A política neoliberal que regula a carreira dos/as profissionais docentes do magistério federal, com atuação no ensino superior ou na educação básica, técnica e tecnológica, é fortemente marcada pela lógica da produtividade mercadológica de um modelo mercantilizado de educação. Na rede federal, seja do ensino superior, profissional ou básico, a luta dos espaços para sobreviver e obter recursos para garantir pesquisas e outros projetos, além da relação direta com os planos de carreiras, conduzem à submissão a esta lógica que cada vez mais precariza, intensifica e impacta na atuação, na vida e na saúde dos/as trabalhadores/as docentes.

Assim, é a partir dessa logicidade produtivista, ancorada nos ditames do capital, que adentramos na análise do trabalho, carreira e identidade profissional de docentes do EBTT lotados em uma UEI universitária e nas relações e contradições que se tecem nessa dialética.

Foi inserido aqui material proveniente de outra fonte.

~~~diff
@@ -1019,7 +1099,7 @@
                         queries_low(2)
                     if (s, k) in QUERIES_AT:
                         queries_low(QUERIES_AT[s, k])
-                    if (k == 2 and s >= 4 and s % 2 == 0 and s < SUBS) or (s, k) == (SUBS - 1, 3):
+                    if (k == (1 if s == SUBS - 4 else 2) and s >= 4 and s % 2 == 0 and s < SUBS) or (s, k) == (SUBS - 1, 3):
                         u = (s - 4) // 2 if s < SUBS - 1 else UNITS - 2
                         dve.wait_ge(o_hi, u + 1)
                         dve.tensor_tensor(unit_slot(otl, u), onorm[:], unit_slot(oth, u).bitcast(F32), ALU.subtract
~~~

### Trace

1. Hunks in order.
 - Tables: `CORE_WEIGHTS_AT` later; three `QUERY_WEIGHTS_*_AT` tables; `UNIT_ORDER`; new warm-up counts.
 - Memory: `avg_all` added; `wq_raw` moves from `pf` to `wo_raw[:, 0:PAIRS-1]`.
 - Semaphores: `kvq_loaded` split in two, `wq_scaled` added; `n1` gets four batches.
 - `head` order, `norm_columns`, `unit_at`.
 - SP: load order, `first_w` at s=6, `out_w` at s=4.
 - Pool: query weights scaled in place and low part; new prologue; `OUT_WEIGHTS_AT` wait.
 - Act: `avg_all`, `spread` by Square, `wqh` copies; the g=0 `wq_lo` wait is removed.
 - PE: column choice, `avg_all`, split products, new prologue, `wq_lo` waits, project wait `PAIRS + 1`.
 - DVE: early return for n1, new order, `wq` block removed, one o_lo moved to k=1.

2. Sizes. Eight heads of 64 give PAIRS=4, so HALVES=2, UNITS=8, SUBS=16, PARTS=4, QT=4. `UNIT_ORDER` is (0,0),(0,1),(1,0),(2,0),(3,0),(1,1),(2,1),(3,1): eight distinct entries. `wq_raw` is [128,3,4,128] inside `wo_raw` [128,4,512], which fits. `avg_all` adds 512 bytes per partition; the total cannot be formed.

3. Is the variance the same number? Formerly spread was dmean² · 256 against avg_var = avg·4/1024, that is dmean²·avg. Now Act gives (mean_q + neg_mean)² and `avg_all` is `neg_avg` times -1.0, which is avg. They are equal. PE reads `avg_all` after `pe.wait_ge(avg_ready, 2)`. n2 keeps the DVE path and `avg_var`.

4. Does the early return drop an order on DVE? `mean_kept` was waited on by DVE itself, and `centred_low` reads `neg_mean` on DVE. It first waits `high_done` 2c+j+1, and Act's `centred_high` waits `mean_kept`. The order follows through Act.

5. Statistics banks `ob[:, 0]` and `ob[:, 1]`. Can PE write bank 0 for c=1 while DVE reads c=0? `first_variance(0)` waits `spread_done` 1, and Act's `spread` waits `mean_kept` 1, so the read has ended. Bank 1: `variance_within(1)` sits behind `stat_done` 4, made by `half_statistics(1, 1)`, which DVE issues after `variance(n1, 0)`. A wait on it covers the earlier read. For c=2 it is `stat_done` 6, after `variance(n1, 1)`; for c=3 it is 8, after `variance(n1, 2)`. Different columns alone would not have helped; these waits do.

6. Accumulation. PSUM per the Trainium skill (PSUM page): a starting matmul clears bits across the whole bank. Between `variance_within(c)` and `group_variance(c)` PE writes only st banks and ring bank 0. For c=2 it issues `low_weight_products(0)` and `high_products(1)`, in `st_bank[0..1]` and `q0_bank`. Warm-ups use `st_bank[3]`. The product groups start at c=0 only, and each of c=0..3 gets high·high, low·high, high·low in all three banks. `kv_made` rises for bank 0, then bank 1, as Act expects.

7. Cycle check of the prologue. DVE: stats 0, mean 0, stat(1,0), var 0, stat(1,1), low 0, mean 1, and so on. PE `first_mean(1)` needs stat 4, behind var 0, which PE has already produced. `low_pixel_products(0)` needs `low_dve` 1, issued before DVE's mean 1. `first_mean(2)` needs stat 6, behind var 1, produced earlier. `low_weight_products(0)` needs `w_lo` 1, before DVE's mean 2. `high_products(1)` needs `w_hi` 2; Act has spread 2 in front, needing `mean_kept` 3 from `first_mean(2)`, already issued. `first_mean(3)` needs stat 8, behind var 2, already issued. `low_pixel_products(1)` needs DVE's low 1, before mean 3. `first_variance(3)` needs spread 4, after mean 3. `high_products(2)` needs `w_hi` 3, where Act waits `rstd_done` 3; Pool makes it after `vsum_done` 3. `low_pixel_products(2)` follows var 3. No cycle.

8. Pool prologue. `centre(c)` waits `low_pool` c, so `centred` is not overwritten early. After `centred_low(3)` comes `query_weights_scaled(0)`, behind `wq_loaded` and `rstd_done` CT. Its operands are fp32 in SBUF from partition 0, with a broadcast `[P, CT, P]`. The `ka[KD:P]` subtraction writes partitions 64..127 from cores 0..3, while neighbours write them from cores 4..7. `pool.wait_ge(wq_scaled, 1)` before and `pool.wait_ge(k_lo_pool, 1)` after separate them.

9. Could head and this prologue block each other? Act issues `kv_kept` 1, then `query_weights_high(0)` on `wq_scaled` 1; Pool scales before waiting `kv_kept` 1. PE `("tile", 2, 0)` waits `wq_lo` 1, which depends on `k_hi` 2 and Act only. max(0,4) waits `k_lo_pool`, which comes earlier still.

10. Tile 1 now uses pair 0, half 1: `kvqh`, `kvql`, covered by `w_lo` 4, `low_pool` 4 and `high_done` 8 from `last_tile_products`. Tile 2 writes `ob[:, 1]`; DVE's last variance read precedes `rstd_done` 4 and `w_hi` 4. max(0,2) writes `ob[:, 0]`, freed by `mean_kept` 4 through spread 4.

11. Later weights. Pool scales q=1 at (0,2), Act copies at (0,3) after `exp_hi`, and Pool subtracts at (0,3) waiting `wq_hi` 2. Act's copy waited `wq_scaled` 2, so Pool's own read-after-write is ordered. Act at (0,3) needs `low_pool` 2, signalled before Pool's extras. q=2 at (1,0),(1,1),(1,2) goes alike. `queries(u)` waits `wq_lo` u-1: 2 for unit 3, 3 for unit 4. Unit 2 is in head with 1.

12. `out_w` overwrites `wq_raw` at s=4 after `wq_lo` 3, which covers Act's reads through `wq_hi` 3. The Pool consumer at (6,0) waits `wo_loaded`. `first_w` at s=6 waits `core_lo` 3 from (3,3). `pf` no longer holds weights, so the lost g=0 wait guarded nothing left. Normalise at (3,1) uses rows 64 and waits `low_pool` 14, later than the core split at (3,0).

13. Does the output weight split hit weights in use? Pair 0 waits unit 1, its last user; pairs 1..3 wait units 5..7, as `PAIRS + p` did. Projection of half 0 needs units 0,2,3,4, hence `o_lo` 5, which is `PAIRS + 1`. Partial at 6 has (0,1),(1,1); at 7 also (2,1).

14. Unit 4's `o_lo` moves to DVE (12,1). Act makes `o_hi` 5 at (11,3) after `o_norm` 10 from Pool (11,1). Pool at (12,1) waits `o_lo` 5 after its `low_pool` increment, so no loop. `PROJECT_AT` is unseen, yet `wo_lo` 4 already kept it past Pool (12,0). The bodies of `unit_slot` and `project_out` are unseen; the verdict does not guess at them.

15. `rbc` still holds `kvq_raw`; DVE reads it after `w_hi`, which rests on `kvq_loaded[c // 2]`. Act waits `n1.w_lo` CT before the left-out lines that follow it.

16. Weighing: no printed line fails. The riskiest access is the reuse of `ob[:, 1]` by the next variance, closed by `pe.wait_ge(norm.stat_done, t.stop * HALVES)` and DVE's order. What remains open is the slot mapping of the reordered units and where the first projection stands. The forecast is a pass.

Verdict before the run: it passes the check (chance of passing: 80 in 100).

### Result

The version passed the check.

Um olhar sobre o trabalho docente, a identidade profissional, carreira e formação de docentes do EBTT atuantes na Educação Infantil

As pesquisas sobre as Unidade Federais de Educação Infantil nas Universidades ainda são pouco conhecidas. Destacam-se as realizadas por Raupp (2002, 2004) que são sempre referenciadas quando se trata de analisar a origem, atuação e funcionamento dessas unidades. Esta autora aponta que as unidades de educação infantil nas universidades surgem a partir dos anos 1970 e advém da ebulição dos movimentos sociais e das lutas femininas por creches para a mulher trabalhadora daquele período, fomentando também a luta das comunidades universitárias pelo direito à assistência à criança na ausência das mães estudantes ou servidoras. Pauta que foi sendo incorporada pela esfera governamental federal e criadas creches nas estruturas de algumas universidades. Raupp (2002, 2004) levantou a existência de 26 UEI, dentro de 19 Instituições Federais de Ensino Superior (IFES) no país. A maior expansão se deu entre os anos de 1980 e 1992, influenciada pela garantia da educação infantil como direito na Constituição Federal de 1988 e dos avanços e crescimento da área como campo de pesquisa e formação.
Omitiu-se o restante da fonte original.